Nunca había reparado en el tipo de música, pero poniendo atención descubrí que lo que realmente toca el organillero, son tonadas. Tonadas que suenan muy chilenas… como las del folclor tradicional, casi como las que entonaba Violeta Parra.
El organillero de mi calle toca tonadas y también valses. Imagino su extraño instrumento como una gran caja de música, con ese sistema de pequeñas laminas de metal que al pasar por un rodillo y sus minusculos toperoles, van generando una música predestinada.

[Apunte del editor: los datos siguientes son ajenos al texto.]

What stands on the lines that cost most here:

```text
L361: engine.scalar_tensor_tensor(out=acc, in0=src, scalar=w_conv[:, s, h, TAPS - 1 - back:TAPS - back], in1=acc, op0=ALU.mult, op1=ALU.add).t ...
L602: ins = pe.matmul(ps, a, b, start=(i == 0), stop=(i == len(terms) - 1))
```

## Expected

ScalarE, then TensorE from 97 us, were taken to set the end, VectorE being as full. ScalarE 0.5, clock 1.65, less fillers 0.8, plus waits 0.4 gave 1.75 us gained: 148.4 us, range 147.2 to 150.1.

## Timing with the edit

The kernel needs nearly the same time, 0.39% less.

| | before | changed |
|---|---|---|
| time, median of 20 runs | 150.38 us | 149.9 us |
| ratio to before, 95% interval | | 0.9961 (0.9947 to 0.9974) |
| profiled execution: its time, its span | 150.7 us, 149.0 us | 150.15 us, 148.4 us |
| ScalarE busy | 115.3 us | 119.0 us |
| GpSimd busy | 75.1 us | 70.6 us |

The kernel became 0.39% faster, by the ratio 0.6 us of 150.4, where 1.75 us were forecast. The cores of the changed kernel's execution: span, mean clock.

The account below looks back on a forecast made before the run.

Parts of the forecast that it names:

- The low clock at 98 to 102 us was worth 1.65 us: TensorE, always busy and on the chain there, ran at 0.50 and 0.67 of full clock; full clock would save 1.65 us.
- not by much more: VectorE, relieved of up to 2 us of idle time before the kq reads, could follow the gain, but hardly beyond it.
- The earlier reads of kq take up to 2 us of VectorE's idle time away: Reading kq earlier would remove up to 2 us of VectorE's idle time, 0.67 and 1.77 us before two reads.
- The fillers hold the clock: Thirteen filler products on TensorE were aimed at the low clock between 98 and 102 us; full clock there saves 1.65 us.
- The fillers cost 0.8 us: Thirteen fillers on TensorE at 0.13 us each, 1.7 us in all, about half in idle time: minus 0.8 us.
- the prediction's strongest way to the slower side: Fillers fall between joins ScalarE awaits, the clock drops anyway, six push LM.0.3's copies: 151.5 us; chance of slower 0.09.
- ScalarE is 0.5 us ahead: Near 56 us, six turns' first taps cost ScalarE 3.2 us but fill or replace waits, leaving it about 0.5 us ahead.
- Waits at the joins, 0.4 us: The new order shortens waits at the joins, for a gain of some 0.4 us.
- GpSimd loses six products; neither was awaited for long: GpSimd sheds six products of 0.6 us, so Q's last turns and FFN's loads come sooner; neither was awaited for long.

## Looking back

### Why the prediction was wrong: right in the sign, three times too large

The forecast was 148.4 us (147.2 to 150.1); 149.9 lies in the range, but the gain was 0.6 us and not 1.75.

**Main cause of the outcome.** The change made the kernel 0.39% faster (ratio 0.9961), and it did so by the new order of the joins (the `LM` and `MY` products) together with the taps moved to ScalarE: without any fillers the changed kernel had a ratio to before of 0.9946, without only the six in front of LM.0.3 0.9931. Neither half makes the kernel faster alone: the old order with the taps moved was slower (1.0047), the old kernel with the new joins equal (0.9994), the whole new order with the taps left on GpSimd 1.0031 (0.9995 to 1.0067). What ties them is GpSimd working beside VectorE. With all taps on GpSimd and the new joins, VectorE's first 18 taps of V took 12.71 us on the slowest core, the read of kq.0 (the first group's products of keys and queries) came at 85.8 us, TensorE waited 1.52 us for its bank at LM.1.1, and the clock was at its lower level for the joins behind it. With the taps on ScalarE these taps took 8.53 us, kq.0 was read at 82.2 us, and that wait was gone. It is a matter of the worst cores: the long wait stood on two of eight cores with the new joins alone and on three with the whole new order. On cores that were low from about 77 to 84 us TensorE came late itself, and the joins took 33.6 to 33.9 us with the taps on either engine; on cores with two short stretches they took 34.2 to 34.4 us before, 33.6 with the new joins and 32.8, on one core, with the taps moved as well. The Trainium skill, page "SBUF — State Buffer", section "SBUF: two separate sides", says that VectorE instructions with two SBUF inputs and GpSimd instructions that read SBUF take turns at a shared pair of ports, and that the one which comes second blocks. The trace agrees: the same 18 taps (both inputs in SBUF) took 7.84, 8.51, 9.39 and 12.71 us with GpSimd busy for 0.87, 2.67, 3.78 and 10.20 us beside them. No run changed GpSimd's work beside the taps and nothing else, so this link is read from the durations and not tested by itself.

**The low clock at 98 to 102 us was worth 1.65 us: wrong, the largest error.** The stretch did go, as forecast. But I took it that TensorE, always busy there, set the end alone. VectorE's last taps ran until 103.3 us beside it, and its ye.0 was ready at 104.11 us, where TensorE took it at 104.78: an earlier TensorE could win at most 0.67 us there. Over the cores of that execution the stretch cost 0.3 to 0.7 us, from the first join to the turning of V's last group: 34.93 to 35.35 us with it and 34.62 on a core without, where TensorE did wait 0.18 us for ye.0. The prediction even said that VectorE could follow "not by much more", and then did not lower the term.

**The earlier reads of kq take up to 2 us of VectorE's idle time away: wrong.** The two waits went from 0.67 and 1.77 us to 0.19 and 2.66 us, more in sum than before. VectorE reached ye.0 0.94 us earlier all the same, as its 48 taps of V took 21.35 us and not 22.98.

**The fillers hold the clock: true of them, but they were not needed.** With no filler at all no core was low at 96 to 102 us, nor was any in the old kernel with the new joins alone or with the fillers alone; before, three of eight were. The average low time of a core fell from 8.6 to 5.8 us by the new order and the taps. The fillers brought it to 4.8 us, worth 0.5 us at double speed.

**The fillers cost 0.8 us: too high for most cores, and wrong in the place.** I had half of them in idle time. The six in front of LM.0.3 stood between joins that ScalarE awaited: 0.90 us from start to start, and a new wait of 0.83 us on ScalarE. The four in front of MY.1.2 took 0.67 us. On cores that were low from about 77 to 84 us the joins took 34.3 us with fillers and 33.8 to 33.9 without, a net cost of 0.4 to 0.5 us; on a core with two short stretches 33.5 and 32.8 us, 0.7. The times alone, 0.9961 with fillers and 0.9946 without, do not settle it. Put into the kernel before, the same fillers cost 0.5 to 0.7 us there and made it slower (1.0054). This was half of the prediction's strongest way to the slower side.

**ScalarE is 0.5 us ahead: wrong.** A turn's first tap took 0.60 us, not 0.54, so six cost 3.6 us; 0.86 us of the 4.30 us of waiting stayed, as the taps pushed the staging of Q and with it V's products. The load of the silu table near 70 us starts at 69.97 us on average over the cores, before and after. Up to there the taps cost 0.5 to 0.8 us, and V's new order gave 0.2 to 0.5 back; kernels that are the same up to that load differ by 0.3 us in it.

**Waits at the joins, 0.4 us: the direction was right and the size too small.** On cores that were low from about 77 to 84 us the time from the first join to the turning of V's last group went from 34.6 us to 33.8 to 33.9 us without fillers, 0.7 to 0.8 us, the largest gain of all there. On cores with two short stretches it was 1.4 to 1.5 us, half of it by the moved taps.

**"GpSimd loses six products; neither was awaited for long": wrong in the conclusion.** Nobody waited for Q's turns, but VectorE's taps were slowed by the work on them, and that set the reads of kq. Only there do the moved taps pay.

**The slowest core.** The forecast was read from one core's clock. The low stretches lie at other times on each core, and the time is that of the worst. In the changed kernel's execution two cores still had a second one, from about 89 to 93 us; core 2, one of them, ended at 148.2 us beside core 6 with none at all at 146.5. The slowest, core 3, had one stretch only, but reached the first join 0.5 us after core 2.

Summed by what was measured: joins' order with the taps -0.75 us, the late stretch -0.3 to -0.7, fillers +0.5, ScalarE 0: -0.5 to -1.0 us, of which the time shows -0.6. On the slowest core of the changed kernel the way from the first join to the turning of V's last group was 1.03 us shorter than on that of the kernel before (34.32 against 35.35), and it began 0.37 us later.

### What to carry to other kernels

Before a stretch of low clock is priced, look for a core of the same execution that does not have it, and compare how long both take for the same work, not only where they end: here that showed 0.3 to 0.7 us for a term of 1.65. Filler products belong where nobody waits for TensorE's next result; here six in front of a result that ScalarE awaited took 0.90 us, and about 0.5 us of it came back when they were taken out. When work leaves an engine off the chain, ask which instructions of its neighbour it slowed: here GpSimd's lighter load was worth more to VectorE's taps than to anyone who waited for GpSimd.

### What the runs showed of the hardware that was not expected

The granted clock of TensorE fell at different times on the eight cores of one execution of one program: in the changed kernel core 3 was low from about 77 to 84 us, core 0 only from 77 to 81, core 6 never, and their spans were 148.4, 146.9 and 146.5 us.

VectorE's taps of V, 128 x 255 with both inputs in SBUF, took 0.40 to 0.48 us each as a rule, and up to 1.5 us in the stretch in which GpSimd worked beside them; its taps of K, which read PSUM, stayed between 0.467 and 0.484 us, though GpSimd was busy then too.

El organillo tiene el sonido de lo irremediable. Nada se puede corregir, cambiar, improvisar, ni siquiera retroceder. Es lo que es y jamás cambiará. Sus creaciones son anónimas y su ejecución inclasificable, porque el organillero no es un músico… es un vecino que junto a un loro, un mono titi o tal vez sólo con sus pensamientos, recorre las calles para hacer girar con rostro impasible su manivela, como si estuviera condenado a hacerlo por toda la eternidad.
Ni el exceso de agudos, ni la rapidez con que pueda hacer rodar la manivela, logran que aquella música deje de sonar triste y meláncolica.
El organillero sigue ahí… con la cabeza gacha, oculto tras una docena de remolinos de colores que giran con la brisa, la misma brisa que se llevará esta música tan pronto deje de girar la manivela.